WHAT THIS TASK INVOLVES ▸
Go through the data and retrieve each line that includes the string "append".
━━━━━━━━━━━━━━━━━━━━━━━━━━━━━━
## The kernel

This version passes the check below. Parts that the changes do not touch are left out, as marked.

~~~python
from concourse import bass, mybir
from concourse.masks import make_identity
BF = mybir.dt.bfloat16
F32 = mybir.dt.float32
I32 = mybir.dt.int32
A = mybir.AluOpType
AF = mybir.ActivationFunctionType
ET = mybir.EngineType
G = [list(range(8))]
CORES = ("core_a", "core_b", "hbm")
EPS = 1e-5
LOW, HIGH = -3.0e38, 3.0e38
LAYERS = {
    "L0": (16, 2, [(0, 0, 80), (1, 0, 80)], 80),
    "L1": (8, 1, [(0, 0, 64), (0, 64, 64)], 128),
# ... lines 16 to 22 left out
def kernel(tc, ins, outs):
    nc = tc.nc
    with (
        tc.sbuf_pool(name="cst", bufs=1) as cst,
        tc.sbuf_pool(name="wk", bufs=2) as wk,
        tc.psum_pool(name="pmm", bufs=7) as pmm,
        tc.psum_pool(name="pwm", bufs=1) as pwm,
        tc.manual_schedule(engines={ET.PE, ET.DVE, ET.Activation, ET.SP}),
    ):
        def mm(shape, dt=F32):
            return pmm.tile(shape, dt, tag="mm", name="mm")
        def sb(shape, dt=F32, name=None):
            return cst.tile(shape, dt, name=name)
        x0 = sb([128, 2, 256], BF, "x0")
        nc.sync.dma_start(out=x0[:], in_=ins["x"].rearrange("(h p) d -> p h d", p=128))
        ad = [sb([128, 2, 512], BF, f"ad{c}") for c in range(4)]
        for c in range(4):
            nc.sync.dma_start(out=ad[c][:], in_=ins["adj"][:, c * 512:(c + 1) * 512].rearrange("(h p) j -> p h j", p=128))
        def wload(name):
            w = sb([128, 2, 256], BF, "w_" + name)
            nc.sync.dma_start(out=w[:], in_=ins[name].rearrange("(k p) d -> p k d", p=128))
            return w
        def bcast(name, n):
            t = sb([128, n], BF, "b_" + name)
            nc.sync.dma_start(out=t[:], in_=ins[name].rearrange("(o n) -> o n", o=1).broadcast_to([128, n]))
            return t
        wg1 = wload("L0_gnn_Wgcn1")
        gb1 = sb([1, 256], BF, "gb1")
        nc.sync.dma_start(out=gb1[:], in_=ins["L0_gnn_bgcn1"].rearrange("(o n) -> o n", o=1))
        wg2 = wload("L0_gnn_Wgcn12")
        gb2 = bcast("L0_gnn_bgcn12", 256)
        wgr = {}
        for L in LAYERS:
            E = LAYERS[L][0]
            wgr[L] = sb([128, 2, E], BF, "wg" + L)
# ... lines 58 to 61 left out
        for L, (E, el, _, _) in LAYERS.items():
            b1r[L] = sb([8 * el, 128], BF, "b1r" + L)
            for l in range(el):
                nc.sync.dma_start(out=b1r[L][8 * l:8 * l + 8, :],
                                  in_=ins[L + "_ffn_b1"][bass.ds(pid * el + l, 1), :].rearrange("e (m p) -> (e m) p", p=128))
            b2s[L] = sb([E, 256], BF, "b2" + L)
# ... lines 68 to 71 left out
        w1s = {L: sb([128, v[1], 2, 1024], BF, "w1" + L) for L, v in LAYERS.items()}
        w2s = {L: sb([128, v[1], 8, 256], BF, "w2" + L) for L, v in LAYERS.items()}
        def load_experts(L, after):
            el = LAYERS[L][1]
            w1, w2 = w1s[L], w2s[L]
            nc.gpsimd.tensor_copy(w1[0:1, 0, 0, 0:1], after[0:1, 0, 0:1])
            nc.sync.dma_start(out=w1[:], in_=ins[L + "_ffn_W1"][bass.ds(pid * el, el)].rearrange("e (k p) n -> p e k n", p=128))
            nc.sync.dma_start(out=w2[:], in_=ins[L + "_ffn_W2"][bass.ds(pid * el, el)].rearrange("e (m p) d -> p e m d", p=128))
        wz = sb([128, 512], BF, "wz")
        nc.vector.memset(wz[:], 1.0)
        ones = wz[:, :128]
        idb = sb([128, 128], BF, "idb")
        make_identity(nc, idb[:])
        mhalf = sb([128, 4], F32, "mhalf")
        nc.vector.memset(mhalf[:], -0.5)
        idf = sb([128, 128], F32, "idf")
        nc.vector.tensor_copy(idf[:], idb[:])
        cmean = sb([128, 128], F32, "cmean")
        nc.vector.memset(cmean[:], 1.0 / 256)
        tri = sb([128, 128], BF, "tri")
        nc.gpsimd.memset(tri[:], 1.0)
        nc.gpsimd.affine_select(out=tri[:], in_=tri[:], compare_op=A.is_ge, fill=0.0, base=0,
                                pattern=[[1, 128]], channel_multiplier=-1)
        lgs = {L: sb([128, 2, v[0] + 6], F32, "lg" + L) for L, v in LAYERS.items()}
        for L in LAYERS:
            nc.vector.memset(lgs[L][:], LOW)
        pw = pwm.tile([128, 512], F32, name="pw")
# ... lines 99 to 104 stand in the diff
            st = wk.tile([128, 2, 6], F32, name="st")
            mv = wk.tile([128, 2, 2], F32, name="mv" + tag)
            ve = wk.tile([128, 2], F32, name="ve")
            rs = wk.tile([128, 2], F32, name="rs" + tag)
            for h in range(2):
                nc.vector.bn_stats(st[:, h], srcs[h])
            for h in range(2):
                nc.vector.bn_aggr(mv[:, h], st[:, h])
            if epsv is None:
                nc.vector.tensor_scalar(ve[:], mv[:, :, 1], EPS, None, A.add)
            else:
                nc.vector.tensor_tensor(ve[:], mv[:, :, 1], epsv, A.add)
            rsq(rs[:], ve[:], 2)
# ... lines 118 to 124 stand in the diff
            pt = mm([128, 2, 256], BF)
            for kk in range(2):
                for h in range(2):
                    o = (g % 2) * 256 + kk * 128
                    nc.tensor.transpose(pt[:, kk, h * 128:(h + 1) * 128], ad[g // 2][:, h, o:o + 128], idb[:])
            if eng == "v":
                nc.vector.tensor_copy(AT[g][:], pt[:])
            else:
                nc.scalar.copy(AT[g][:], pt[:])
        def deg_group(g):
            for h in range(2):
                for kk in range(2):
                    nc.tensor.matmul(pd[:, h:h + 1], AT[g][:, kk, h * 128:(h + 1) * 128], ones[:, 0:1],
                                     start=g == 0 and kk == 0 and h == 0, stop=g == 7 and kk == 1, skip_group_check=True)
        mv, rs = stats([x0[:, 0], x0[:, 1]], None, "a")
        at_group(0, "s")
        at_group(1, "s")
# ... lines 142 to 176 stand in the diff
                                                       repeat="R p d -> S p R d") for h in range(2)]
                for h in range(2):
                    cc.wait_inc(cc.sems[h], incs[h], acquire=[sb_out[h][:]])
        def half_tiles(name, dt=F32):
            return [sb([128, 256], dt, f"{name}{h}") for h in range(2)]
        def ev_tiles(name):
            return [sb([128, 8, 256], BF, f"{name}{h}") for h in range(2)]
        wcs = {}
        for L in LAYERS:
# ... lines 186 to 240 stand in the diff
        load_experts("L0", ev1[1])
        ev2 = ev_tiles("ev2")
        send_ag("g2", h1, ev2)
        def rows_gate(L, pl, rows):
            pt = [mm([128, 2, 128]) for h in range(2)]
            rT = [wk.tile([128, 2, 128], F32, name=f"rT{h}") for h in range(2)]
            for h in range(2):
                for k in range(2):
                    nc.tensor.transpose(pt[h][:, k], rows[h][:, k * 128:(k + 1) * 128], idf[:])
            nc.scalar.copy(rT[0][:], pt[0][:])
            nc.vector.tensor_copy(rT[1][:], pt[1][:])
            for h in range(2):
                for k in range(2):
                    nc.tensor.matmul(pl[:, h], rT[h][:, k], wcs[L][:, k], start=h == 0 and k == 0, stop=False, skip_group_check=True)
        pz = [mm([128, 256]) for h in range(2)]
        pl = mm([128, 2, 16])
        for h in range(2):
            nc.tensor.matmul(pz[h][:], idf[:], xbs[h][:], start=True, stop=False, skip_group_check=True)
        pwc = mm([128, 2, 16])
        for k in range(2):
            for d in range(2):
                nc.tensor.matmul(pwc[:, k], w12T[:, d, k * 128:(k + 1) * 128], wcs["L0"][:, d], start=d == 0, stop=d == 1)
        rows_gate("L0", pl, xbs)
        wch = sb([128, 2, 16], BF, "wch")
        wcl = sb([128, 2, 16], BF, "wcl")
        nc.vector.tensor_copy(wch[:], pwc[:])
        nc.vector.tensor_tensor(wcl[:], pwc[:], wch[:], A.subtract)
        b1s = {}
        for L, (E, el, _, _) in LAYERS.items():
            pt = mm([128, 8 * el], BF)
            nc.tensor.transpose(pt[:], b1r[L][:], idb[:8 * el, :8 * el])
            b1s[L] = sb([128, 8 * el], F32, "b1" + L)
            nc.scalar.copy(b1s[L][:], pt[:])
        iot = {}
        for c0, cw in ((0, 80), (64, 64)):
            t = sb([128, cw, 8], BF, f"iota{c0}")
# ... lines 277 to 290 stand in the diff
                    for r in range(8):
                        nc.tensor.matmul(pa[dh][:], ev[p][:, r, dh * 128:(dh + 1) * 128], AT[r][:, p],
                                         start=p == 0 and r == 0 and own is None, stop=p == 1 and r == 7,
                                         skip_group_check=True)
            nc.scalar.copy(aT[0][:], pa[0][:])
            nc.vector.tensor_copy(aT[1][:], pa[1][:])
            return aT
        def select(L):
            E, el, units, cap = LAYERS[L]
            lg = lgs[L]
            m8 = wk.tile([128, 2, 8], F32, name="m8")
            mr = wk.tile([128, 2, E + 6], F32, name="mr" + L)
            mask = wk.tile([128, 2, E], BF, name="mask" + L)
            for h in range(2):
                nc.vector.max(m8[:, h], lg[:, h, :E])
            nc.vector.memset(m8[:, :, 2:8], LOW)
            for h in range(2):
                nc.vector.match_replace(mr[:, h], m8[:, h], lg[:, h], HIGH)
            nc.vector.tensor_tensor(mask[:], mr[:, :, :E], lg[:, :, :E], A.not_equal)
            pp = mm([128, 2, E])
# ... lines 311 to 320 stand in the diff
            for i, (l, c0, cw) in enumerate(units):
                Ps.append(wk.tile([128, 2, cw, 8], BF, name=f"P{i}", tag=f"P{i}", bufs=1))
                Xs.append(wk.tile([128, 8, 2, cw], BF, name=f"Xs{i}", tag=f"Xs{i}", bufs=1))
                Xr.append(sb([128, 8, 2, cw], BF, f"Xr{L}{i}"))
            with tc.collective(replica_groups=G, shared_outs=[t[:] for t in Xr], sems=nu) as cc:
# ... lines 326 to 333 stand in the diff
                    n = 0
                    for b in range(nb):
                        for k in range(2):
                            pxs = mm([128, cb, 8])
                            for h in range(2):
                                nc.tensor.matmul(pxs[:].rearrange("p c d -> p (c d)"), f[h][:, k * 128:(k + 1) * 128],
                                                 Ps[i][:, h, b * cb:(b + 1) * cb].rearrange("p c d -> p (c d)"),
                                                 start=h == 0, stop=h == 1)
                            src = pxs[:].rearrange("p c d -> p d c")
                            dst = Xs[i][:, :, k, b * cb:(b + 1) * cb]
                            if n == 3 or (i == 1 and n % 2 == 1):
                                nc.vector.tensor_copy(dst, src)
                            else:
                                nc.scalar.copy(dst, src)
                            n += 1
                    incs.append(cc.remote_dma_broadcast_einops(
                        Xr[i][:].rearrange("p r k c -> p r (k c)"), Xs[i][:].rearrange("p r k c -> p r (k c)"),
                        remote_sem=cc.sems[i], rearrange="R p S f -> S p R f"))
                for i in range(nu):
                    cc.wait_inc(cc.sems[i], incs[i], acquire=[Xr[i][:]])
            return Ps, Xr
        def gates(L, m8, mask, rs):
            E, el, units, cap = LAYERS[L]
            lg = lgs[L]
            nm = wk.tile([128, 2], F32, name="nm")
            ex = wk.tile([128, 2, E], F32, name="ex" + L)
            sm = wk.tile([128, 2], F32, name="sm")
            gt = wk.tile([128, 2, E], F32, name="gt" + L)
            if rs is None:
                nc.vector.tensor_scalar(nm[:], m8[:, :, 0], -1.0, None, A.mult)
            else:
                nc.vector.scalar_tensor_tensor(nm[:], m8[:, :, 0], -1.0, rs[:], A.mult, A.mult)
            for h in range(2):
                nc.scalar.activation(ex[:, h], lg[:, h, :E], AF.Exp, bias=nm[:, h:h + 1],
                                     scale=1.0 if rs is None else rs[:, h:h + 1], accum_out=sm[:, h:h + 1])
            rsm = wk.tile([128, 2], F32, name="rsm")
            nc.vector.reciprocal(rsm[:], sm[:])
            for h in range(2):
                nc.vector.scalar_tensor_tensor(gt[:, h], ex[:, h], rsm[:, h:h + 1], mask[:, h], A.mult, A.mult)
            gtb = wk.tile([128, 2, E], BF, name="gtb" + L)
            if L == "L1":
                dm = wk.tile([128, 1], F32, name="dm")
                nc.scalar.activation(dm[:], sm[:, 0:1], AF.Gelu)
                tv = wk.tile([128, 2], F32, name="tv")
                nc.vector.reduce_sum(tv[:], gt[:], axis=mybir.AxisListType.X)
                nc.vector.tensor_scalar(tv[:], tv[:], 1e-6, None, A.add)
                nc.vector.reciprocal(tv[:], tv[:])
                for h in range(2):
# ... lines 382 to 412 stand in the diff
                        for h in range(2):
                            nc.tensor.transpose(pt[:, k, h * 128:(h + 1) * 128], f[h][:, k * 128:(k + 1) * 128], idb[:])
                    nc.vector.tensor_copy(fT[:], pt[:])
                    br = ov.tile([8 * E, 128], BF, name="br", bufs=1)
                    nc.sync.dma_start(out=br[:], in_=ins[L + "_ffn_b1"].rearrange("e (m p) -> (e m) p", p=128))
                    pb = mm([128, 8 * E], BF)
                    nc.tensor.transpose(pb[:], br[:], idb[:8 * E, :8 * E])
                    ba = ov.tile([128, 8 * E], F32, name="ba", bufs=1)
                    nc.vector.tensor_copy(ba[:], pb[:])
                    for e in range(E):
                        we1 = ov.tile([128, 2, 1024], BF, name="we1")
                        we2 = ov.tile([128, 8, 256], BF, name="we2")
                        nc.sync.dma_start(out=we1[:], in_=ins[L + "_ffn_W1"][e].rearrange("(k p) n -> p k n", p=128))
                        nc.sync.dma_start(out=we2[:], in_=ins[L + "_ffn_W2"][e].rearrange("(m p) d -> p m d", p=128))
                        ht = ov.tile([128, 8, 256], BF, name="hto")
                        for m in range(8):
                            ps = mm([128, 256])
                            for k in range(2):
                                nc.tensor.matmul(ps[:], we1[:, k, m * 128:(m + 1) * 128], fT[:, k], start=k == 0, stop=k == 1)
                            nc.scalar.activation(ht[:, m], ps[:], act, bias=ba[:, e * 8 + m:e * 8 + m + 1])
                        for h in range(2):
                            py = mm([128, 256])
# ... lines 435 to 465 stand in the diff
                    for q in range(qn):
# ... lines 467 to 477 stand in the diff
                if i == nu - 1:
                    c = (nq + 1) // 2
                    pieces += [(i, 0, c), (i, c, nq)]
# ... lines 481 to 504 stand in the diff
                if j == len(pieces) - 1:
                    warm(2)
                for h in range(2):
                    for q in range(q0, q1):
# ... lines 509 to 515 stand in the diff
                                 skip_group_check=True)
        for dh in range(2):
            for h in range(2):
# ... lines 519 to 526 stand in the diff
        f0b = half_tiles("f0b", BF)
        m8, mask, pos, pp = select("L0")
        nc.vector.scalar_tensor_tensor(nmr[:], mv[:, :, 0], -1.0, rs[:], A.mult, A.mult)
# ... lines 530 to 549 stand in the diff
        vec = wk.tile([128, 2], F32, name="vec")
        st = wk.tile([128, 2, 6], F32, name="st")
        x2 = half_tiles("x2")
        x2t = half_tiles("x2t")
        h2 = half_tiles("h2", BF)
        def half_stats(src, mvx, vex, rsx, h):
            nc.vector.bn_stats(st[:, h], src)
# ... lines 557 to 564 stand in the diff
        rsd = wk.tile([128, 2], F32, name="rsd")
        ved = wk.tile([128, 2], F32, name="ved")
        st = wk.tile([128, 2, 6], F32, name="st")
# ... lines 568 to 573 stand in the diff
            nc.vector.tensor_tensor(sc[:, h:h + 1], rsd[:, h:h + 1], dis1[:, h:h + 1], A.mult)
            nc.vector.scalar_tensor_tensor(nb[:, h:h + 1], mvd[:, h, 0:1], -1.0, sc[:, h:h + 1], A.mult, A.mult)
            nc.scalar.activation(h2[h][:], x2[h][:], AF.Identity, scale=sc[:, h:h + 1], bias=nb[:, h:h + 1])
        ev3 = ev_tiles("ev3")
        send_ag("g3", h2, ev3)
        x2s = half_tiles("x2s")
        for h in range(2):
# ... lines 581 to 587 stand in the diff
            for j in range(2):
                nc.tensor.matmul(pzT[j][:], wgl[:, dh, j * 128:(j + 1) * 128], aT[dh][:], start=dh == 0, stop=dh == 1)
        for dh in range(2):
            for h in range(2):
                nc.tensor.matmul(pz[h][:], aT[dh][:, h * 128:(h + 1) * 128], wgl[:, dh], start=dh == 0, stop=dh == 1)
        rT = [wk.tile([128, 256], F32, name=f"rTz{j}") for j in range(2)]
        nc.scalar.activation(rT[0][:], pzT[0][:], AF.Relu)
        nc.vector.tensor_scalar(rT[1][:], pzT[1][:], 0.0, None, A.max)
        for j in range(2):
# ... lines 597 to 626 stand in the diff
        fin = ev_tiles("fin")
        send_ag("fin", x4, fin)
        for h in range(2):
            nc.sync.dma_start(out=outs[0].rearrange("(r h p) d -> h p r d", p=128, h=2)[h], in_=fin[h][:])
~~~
━━━━━━━━━━━━━━━━━━━━━━━━━━━━━━
EXERCISE RESULT ▸
                Ps.append(wk.tile([128, 2, cw, 8], BF, name=f"P{i}", tag=f"P{i}", bufs=1))
                Xs.append(wk.tile([128, 8, 2, cw], BF, name=f"Xs{i}", tag=f"Xs{i}", bufs=1))
                Xr.append(sb([128, 8, 2, cw], BF, f"Xr{L}{i}"))
                    incs.append(cc.remote_dma_broadcast_einops(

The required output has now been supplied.